ArcticSnow commented 1 year ago

The problem is introduced when saving temporary dataset to disk with ds_tmp.to_netcdf(f'outputs/tmp/ds_{type}_pt_{pt_id}.nc', engine='h5netcdf')

the variable ds_tmp when plotted contains the correct values, but the netcdf files does not save correct values.

ArcticSnow commented 1 year ago

Not the first one to run into this problem: https://github.com/pydata/xarray/issues/7039

This seems to be related to how ERA5 data are encoded in netcdf. Then we need to force encoding with saving to netcdf with the following lines:

comp = dict(zlib=True, complevel=5)
encoding = {var: comp for var in ds_tmp.data_vars}
ds_tmp.to_netcdf(f'outputs/tmp/ds_{type}_pt_{pt_id}.nc', engine='h5netcdf', encoding=encoding)
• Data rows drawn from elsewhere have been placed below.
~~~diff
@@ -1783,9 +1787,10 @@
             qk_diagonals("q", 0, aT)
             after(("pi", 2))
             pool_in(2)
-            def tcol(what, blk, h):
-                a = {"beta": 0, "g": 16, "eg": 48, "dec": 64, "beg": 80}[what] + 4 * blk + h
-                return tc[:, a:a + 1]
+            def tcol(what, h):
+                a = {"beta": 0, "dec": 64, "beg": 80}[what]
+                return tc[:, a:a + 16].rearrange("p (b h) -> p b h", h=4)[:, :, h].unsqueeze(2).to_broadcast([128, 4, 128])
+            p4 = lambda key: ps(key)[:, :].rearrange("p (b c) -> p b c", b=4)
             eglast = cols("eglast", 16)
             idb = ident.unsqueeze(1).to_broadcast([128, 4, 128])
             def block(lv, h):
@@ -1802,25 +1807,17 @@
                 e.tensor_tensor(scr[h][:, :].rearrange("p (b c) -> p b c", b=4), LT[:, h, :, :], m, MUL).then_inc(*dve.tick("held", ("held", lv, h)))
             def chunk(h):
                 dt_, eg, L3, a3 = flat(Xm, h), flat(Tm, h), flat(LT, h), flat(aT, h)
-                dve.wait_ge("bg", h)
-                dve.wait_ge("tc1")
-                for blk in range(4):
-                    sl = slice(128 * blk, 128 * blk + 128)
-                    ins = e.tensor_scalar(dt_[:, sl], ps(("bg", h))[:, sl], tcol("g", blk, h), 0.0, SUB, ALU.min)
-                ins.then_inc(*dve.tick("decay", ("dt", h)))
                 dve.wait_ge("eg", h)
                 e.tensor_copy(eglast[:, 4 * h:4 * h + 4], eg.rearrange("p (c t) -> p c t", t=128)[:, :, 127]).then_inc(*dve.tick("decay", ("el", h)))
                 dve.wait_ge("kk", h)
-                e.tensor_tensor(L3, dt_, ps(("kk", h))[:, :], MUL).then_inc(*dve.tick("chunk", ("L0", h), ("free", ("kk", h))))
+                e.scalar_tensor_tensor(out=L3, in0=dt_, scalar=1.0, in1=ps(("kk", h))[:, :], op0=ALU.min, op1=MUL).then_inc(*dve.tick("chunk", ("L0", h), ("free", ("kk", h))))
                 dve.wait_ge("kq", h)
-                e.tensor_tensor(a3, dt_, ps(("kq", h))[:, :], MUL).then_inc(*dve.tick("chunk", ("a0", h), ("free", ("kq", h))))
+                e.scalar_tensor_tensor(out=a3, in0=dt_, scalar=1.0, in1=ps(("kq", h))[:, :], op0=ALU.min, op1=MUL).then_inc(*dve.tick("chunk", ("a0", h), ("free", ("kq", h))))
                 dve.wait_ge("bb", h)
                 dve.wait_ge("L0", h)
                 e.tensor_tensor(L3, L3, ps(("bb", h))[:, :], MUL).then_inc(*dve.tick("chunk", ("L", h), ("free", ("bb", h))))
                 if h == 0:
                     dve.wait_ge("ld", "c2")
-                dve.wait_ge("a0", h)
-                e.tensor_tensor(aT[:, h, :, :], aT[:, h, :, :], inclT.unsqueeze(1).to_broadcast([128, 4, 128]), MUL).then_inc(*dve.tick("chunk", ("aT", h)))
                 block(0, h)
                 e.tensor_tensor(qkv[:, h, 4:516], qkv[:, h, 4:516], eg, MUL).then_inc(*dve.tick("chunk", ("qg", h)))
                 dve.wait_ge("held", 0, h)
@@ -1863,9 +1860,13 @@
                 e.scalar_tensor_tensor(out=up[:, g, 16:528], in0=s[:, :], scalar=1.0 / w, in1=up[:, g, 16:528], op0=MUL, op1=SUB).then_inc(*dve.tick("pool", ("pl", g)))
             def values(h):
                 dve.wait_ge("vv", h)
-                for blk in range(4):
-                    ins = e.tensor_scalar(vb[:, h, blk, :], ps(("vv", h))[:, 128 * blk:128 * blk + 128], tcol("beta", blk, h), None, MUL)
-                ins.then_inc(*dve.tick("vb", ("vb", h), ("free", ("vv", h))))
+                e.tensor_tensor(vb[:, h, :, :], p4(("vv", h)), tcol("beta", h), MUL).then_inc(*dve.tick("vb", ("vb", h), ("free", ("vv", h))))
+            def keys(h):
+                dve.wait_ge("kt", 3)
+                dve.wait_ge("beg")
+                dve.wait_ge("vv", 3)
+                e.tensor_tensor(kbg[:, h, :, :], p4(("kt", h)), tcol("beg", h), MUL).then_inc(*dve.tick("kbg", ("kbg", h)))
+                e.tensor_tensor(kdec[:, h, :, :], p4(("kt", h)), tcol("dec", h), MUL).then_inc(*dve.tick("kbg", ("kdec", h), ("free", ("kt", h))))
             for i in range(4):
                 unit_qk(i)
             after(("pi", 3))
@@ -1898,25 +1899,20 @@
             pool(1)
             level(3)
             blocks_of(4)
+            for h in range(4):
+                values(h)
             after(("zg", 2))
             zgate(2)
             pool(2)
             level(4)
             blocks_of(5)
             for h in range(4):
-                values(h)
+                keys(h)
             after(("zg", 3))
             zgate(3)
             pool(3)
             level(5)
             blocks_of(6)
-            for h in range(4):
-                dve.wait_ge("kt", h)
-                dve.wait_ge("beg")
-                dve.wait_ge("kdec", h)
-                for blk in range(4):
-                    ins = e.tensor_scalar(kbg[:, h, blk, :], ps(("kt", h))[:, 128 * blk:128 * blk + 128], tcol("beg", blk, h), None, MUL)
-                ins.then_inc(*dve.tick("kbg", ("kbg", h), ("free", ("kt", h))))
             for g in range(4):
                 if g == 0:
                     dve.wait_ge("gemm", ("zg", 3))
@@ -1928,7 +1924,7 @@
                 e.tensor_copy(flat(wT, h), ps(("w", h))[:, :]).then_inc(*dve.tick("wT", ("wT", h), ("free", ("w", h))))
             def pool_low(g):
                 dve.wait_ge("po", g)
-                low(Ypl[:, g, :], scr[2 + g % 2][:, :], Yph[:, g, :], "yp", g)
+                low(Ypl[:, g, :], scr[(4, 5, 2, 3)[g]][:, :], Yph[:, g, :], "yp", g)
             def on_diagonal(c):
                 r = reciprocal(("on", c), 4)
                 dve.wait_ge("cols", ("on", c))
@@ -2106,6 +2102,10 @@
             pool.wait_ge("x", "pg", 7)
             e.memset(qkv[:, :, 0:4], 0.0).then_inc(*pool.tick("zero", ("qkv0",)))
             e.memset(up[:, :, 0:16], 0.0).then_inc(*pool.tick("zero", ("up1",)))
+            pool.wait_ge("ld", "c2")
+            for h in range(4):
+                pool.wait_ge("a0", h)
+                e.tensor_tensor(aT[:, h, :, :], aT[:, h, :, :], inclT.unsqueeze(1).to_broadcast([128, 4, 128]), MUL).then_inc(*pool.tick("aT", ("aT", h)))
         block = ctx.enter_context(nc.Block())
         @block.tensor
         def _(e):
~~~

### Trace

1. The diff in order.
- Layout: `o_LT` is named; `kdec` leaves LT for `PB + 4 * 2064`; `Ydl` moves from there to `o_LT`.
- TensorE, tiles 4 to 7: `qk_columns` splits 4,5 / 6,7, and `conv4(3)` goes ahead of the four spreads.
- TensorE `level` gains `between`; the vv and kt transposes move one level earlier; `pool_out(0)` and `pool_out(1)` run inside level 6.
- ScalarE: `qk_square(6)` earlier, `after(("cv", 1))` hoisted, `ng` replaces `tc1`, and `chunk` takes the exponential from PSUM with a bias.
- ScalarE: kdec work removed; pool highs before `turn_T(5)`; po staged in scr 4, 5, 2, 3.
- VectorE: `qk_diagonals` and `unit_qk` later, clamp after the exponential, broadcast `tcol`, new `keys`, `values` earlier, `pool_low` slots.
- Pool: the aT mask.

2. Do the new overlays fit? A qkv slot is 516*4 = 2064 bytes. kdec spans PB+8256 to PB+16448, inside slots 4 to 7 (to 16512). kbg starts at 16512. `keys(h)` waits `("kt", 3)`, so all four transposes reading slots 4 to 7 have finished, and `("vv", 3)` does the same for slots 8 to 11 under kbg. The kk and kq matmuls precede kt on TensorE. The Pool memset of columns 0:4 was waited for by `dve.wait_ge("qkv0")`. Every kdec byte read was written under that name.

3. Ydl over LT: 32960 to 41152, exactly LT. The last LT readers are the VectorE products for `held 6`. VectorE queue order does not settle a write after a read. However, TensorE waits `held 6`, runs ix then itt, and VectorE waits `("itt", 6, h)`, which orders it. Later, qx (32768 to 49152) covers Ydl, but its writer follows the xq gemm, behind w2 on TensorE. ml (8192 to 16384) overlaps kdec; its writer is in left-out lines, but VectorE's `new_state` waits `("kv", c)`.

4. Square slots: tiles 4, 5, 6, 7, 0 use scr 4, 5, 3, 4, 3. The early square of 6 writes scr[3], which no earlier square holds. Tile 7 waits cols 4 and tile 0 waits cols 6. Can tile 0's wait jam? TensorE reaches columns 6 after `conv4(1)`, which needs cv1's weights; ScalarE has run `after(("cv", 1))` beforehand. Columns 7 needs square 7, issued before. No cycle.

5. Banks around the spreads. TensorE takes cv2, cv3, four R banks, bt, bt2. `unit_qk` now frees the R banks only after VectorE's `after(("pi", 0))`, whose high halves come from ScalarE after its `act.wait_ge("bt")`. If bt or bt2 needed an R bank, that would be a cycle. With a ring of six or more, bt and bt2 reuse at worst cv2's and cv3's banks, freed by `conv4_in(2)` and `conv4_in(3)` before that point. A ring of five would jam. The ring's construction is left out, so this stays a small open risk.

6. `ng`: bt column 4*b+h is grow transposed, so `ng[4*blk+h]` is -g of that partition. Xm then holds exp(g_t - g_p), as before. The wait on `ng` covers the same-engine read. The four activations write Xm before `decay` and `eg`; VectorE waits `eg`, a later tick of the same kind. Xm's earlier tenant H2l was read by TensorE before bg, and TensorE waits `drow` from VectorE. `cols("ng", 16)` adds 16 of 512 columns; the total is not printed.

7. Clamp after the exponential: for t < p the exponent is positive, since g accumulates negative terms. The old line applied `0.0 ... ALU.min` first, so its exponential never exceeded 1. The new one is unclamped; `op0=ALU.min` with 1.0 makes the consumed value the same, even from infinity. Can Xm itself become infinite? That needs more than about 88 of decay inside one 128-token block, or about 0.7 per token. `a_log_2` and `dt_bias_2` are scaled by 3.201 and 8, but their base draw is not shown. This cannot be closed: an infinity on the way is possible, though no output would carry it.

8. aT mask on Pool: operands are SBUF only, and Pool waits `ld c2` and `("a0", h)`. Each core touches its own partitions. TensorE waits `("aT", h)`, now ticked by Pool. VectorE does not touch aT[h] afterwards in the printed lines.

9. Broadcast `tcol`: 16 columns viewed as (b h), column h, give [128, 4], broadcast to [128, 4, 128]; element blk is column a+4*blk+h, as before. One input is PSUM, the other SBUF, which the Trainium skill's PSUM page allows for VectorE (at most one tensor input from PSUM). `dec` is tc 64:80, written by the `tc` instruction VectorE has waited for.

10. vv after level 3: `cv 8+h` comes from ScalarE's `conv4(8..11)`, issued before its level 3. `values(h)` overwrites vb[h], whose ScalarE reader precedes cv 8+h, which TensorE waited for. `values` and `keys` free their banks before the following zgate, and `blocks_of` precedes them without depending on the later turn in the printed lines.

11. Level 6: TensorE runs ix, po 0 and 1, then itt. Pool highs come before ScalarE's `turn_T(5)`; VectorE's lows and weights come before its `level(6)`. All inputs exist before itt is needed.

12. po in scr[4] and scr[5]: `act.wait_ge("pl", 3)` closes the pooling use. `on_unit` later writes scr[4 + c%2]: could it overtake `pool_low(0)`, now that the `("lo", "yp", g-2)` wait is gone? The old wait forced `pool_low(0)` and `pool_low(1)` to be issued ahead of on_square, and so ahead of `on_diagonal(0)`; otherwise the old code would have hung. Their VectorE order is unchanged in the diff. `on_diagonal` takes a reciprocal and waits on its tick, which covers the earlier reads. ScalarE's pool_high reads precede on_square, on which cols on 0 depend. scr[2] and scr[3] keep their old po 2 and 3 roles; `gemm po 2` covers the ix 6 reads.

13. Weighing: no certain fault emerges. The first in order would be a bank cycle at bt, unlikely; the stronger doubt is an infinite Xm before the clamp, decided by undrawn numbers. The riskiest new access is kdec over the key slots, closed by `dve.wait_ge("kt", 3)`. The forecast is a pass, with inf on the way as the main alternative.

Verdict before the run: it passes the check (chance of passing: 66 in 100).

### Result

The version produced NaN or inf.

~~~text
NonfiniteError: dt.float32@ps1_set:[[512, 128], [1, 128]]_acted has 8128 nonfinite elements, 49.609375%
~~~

This was found on stackoverflow: https://stackoverflow.com/questions/40766037/specify-encoding-compression-for-many-variables-in-xarray-dataset-when-write-to

veenstrajelmer commented 1 year ago

@ArcticSnow. A more desireable solution might be to remove the dtype key from the encoding dict. See also my answer in the stackoverflow issue you linked: https://stackoverflow.com/a/75665502/5578371

ArcticSnow commented 1 year ago

Thank you for your suggestion @veenstrajelmer. I actually had read your comment on stackoverflow but came short of figuring out how to actually do it. If you have concrete suggestion it could be interesting. The other thing is that compressing the file stored improves disk space usage. Or the technique may be to compute a new offset and convert all variable to INT. I have a method in place but not yet optimal. Please have a look at: https://github.com/ArcticSnow/TopoPyScale/blob/494f4e7ea17830ba3d23627bf22ee200a6c4f082/TopoPyScale/topo_export.py#L21.

Any suggestions on how to improve this is also welcome. I find it not so straight forward to figure these methods out. Thank you

veenstrajelmer commented 1 year ago

That is a great suggestion @ArcticSnow. I have tested your implementation and it works quite good. The only thing I notice is that there is some loss of accuracy, in the range of scale_factor/2, but this makes sense. What would you say should be improved still? I was wondering why you did not use add_offset = (vmax+vmin) / 2, but that might be my lack of experience. The difference is scale_factor/2.

I have slightly edited your funtion to derive n from da.encoding['dtype'] and use a 'ds' instead of 'daas input argument, such thatds = recompute_scaling_and_offset(ds)` works. You can find it here: https://github.com/Deltares/dfm_tools/blob/6c12fd4b4f02f23b695338019baaeabd88dbc8b7/dfm_tools/xarray_helpers.py#L147

ArcticSnow commented 1 year ago

@veenstrajelmer Nice! I think I will reuse your function with another evolution. ;)

I suspect improvements is possible as when I zip the netcdfs out of this encoding, zip is able to deflate the files by up to 56%. Maybe using int8 instead of int16 was it.

FYI, I had found the idea and original implementation here: https://stackoverflow.com/questions/70102997/scale-factor-and-add-offset-in-xarray-to-netcdf-lead-to-some-small-negative-valu

veenstrajelmer commented 1 year ago

Hmm, maybe it is indeed easier to zip it, I learned recently it makes it possible to store data as float32 in the same filesize as int16 without zipping. This gives the same filesize and is somewhat easier to implement I guess. The stackoverflow suggestion dropped all other encoding, which is not super convenient.

Here only for the msl variable, but you get the point.

ds.msl.encoding.pop('dtype')
ds.msl.encoding.pop('scale_factor')
ds.msl.encoding.pop('add_offset')
ds.msl.encoding['zlib'] = True

However, I would still expect xarray to give a warning when it is writing data to a file that is not within the valid range of the scaling_factor and add_offset.